皮洛士走到阿寇尼斯指挥官面前,仰视着他,这个貌似粗犷的蛮族将军,此刻却沉默不语。或许,他的心机并不像他的外表那么粗蛮不堪。皮洛士叹了口气,伸手为其整理一下被安托尼亚斯弄皱的披风,说道:“您是先帝留于朕的一笔无价的财富,朕并不怀疑您对帝国的忠诚。安托尼亚斯之言,不过是一番戏言罢了,还望您当作从未听见……”
“陛下!”罗洛忽然单膝跪倒在地,双手将自己的佩剑呈上,神色激动地说道,“臣从未一刻忘记自己的誓言,臣已向全能的天父宣誓,必将为帝国、为科穆宁家族献上每一滴鲜血,乃至自己的生命。若是陛下执意铲除阿德里亚诺斯·曹,臣将成为陛下手中最锋利的宝剑,扫除一切阻碍!”
皮洛士大喜,亲手扶起罗洛,古板僵硬的面容终于浮现出一丝儿激动的神色,说道:“朕没有看错,罗洛·洛德布罗克,帝国上下,唯有您是对科穆宁家族忠诚无二的。朕,颇为欣慰……”
“还望陛下告知臣,该如何铲除这一佞臣。”罗洛神色不动,安然接受了皮洛士这一礼遇。既然决心跟随皮洛士,那只能做好最充分的万全之策。
此时,安托尼亚斯再次插足到两人眼中,笑嘻嘻地说道:“此事,由我替陛下向罗洛阁下详谈……”
不出几日,布拉赫纳宫顿生变故。
首先,瓦兰吉亚卫队内宫司令官、阿寇尼斯指挥官、资深执政官,罗洛·洛德布罗克忽然率领瓦兰吉亚卫队入驻布拉赫纳宫,并驱逐了所有曹公派遣到宫廷戍守的侍卫,全面支配了布拉赫纳宫的安保。
同时,曹公安排到宫廷中的一些充当眼线的宫人,全都被瓦兰吉亚卫队剥夺财产、强行驱逐。稍有不满试图反抗者,无一不被当场格杀,只留下一些与曹公联系未深的宫人,维持宫廷的日常事务。
一些不满的宫人哭嚎着,跪倒在曹公的府邸前,乞求曹公为他们主持公道,令曹公不甚烦扰。
“曹公,莫说罗洛此举究竟用意何在,但陛下的态度,却显得颇为暧昧了。莫不是陛下想要借助罗洛之势,一举脱离曹公的掌控?”几名幕僚的话语,让曹公的脸色顿时沉了下来。
他来回疾走数圈,怒而振袖,厉声喝道:“罗洛·洛德布罗克,定是此人的花言巧语蛊惑了陛下。陛下年幼无知,涉世未深,一时不察才误入歧途。我即为陛下之臣子,定要令陛下回归正途,不再受佞臣蛊惑!”

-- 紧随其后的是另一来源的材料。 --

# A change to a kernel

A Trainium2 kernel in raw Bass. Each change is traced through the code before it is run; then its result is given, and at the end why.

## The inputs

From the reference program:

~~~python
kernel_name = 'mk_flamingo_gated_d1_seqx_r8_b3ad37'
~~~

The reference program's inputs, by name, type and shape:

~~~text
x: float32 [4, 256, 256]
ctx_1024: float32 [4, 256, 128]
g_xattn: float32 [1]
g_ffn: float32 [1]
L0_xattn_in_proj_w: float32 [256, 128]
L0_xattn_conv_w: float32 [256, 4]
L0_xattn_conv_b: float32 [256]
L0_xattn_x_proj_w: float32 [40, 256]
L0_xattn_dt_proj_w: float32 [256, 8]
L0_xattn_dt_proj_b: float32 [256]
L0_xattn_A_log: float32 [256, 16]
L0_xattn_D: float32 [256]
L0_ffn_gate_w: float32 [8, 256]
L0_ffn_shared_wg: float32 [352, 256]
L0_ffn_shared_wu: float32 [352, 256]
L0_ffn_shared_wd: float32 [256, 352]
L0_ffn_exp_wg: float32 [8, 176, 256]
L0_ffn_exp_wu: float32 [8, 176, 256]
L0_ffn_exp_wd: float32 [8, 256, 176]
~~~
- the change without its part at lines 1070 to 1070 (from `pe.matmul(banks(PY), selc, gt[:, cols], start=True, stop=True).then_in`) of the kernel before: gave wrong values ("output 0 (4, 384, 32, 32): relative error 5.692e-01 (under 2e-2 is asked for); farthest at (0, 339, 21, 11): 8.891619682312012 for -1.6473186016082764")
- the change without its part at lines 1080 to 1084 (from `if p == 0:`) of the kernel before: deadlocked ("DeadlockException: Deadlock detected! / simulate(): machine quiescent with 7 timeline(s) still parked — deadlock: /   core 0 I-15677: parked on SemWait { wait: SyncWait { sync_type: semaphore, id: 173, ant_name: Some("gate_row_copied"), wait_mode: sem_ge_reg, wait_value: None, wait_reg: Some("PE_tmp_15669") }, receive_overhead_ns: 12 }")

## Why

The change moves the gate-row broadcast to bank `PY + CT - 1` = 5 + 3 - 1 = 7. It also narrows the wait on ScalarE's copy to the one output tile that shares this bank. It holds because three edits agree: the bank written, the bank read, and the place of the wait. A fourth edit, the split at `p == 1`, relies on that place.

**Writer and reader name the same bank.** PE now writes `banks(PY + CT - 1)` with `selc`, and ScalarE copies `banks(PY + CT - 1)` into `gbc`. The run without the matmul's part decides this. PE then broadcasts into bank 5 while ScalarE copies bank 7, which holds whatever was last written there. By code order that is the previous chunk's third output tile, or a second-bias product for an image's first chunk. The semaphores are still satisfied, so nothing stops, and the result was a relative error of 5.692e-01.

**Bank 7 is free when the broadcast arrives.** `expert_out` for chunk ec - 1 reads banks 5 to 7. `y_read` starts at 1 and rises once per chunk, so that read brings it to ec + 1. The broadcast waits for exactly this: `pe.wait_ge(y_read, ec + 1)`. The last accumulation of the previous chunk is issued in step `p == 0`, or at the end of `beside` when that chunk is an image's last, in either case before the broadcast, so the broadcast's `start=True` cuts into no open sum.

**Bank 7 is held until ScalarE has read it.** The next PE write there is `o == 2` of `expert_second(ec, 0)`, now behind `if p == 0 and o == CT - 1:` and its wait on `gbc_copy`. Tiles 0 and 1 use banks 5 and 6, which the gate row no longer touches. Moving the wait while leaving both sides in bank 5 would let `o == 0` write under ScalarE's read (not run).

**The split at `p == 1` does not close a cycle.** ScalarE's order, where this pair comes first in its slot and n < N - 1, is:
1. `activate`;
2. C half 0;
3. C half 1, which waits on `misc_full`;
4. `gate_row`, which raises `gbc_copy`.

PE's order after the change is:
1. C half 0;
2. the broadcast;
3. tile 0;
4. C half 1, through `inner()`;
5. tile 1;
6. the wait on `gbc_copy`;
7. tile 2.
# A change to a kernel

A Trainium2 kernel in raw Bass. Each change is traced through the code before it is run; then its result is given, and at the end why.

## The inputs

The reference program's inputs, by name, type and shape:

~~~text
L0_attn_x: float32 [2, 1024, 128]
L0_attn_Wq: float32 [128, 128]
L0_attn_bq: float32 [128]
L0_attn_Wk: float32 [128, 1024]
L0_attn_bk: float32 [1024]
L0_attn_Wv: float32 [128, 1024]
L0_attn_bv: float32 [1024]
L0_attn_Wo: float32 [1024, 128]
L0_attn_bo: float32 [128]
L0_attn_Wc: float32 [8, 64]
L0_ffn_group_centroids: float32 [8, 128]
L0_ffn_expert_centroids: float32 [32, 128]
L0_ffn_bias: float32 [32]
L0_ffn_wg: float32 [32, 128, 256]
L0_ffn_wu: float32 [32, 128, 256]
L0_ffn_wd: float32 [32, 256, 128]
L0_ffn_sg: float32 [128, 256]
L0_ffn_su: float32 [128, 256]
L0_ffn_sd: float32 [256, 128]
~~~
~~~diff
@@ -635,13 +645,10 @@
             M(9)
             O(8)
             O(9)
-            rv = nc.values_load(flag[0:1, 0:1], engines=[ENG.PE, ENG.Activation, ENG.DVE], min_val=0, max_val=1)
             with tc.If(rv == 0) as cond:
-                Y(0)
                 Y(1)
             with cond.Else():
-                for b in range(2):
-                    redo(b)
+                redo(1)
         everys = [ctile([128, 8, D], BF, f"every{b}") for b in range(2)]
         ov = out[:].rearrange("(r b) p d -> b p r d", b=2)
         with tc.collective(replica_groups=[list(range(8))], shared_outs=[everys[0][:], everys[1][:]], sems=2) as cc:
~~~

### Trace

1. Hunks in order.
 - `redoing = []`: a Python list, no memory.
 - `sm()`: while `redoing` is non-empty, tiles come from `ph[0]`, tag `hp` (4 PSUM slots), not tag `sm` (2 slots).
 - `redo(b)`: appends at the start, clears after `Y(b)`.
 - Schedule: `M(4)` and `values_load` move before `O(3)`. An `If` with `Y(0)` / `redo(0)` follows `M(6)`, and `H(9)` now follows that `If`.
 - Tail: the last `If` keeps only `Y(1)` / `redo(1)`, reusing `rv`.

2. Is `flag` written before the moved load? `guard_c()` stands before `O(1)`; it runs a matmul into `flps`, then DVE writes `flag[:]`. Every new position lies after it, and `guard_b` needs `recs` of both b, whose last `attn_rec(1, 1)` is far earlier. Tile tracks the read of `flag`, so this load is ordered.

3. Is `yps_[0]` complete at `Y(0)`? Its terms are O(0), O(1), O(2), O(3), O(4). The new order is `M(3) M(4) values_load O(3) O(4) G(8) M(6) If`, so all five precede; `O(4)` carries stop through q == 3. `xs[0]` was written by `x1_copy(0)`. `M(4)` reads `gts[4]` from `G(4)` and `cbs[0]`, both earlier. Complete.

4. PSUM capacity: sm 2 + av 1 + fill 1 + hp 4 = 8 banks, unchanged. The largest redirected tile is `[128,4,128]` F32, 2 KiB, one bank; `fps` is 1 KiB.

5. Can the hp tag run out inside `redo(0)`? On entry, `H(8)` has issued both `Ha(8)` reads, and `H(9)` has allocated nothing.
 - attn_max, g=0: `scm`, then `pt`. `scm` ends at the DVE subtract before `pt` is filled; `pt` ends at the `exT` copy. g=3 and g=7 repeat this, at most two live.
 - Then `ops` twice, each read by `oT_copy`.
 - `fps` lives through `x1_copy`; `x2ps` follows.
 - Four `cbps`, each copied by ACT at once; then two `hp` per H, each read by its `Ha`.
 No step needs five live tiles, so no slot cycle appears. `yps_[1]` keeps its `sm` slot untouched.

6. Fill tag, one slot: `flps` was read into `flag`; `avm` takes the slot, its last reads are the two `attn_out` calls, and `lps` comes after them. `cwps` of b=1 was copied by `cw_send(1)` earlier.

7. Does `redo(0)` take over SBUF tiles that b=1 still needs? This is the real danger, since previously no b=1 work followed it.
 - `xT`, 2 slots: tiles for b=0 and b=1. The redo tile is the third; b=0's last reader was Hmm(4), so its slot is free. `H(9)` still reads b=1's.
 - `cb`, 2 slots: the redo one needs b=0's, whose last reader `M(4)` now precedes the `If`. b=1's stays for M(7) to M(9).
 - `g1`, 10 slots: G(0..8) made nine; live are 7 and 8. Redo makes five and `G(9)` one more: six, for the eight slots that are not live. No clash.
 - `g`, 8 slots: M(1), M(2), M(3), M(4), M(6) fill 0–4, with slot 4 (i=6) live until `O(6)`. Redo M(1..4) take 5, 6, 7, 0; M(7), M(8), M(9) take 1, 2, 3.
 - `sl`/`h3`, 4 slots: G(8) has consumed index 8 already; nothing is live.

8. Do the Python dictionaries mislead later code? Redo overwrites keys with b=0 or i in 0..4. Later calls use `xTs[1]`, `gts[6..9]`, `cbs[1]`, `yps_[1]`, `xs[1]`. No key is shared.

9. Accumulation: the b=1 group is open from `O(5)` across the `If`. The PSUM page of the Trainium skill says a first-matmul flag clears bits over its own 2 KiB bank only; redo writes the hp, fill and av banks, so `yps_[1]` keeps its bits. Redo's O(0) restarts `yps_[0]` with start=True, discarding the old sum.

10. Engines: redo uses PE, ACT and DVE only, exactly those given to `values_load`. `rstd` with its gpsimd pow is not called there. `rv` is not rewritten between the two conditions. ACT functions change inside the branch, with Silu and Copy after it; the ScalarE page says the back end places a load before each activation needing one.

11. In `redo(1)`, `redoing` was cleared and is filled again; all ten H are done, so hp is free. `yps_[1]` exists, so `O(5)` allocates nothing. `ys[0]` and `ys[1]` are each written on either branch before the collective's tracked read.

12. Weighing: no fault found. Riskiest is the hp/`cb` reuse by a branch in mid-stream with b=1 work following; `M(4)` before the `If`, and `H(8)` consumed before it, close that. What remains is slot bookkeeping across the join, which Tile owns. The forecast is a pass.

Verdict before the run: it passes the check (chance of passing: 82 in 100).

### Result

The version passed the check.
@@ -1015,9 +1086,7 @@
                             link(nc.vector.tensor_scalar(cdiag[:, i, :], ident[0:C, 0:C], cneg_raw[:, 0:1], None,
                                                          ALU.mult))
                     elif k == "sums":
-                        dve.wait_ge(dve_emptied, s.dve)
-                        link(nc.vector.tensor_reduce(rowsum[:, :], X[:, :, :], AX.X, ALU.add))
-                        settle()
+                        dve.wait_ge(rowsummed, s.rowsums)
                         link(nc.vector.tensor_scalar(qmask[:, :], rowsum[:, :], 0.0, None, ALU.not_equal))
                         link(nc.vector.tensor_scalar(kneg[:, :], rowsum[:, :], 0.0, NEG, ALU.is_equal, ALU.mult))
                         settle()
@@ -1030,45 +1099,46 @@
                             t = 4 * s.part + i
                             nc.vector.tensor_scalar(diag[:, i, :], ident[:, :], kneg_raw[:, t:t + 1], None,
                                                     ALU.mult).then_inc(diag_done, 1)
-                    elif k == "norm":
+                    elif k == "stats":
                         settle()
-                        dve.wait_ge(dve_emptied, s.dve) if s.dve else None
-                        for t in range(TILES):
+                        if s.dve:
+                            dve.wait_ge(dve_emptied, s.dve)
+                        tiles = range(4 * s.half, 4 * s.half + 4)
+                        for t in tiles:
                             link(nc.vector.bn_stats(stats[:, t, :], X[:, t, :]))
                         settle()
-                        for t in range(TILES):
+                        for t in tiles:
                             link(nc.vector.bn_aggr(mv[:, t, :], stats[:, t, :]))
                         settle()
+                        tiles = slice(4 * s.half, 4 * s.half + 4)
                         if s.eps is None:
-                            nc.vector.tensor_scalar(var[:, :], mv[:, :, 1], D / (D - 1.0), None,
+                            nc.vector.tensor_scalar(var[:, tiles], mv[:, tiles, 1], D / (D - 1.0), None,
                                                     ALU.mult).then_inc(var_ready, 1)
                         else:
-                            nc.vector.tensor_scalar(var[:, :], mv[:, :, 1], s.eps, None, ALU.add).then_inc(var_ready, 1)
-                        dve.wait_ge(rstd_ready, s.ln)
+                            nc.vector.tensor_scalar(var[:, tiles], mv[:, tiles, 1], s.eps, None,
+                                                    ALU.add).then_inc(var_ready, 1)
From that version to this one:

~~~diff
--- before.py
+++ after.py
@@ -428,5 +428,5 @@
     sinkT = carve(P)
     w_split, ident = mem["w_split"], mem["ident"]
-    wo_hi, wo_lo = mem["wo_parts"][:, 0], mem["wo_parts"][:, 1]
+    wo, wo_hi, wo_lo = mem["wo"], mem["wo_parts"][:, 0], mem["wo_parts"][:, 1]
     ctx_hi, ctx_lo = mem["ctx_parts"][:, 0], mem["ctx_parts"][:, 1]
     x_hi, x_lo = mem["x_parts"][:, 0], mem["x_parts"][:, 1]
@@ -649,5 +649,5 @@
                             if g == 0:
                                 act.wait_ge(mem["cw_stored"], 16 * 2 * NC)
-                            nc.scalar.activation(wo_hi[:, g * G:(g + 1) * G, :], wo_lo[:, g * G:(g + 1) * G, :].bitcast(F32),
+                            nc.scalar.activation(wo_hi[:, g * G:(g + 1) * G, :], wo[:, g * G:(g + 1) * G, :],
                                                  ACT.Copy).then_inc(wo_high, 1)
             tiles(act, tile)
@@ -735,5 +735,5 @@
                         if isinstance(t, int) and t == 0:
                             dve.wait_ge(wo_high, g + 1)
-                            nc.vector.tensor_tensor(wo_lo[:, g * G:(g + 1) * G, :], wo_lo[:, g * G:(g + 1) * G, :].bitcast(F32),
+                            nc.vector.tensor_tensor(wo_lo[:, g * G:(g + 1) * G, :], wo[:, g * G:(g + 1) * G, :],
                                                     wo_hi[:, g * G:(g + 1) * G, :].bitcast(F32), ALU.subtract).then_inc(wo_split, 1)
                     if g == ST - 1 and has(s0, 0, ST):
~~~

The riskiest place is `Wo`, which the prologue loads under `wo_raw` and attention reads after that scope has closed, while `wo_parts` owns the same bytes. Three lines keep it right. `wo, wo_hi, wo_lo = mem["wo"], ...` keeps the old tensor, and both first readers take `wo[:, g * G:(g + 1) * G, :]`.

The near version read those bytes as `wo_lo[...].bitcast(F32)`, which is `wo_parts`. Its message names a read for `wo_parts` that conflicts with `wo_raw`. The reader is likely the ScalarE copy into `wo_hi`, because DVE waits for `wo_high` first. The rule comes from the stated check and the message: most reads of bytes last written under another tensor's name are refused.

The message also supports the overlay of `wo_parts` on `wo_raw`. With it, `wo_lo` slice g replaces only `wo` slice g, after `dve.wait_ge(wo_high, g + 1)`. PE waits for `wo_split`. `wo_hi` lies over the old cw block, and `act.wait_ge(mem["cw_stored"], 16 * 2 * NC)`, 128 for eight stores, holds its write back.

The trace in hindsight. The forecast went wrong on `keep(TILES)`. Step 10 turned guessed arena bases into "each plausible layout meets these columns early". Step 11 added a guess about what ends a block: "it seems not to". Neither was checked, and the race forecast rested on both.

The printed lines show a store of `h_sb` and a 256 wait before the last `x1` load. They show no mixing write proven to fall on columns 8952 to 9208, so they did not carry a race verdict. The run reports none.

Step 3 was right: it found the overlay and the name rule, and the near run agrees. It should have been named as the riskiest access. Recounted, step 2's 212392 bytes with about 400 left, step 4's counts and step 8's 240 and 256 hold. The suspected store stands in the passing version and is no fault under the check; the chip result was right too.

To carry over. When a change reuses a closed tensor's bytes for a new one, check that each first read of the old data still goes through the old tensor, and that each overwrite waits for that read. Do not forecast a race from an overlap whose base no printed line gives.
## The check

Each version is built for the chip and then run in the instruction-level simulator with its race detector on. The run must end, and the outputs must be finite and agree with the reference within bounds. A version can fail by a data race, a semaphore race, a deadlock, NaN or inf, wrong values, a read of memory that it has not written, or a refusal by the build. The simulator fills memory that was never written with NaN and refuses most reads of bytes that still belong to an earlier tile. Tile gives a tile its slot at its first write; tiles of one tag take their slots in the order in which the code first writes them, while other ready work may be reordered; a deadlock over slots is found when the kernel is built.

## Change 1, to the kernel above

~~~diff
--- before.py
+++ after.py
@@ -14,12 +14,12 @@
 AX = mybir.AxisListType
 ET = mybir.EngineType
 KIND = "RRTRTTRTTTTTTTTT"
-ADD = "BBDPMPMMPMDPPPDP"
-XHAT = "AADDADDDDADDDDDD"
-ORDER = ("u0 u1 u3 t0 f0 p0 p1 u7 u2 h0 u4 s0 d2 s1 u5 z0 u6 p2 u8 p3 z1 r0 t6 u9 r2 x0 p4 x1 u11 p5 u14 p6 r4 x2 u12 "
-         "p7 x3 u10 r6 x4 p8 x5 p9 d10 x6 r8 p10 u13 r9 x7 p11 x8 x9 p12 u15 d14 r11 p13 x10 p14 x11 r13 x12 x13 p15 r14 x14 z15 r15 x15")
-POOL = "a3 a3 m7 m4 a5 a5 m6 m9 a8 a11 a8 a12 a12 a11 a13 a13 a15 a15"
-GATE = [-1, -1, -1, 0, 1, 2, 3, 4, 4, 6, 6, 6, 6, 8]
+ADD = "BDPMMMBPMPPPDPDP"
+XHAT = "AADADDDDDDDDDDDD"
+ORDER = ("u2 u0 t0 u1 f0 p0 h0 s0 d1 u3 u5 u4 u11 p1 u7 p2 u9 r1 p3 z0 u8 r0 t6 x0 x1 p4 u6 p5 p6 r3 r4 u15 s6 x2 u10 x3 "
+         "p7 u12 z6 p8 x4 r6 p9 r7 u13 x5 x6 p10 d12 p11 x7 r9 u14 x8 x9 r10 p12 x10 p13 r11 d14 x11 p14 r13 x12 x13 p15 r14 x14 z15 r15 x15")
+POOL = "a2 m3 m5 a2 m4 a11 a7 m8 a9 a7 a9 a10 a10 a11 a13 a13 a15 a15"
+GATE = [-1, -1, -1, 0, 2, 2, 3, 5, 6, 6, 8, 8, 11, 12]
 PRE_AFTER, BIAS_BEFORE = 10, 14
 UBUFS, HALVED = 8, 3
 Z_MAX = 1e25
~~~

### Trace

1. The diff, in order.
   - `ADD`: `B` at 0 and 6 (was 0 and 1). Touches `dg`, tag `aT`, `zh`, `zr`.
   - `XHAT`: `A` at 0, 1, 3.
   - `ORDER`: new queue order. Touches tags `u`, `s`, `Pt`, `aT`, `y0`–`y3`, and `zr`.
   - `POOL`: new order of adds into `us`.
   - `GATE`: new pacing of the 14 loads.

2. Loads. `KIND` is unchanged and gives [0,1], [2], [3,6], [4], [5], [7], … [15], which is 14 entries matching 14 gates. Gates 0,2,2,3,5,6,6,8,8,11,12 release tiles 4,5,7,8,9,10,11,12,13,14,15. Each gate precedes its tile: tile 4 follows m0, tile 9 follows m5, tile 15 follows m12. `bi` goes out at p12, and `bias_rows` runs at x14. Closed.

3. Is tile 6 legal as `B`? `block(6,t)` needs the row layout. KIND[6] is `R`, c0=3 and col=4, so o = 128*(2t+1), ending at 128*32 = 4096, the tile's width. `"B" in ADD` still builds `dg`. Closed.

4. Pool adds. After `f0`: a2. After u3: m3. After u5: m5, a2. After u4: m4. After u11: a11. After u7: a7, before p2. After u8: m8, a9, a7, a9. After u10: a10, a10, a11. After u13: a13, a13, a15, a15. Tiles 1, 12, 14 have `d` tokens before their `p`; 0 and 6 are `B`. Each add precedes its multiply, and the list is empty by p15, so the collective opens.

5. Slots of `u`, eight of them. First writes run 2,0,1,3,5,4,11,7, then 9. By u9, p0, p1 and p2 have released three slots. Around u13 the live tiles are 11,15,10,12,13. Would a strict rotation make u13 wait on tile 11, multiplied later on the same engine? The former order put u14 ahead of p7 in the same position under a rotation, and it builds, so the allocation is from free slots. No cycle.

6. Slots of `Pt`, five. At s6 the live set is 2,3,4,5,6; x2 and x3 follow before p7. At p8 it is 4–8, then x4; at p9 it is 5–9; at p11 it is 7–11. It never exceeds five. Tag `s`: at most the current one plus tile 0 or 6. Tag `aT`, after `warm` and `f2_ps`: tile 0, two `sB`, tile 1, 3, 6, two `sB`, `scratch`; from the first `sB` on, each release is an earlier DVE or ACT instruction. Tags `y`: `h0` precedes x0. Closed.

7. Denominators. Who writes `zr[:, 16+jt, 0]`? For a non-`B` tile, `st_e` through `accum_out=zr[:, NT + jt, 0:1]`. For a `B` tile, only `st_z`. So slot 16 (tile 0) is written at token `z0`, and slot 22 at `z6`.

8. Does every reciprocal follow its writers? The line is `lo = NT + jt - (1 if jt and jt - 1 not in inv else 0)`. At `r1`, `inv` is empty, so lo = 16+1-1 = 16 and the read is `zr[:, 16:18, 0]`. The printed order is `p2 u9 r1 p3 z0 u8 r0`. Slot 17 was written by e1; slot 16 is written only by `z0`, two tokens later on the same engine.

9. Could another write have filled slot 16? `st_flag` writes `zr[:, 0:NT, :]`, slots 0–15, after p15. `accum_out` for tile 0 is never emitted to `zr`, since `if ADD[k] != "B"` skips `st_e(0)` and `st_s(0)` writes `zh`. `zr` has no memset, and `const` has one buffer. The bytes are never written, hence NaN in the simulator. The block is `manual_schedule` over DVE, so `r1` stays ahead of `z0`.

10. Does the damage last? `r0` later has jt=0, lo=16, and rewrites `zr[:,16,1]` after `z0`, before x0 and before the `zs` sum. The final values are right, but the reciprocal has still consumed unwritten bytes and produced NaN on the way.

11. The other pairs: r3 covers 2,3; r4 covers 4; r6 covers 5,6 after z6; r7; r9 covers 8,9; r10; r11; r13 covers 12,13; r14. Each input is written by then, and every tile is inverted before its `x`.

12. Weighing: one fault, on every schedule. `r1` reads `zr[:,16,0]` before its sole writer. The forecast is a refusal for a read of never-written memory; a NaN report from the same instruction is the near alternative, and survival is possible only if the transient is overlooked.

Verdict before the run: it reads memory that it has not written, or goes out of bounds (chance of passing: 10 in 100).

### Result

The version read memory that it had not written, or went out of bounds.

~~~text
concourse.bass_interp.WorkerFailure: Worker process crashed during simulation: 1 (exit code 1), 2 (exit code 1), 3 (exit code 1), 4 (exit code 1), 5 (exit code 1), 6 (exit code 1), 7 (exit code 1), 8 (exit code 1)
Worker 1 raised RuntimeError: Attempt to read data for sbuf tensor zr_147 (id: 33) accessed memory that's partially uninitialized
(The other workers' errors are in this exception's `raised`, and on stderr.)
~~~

当中,一名幕僚眼神一亮,脸色一喜,低声说道:“曹公,莫不是要清君侧?”
“嗯?”曹公猛地一转身,双眸死盯着那名幕僚,犹如择人而噬的猛虎。他高举手掌,狠狠地给了这名幕僚一巴掌,将其扇倒在地,吼道,“放肆,你这个不忠不义的东西。我曹家四代忠烈,将自己的鲜血与生命都奉献给帝国与陛下,如今,你竟然欲让我做出如此犯上作乱的佞臣之举,究竟是何居心!”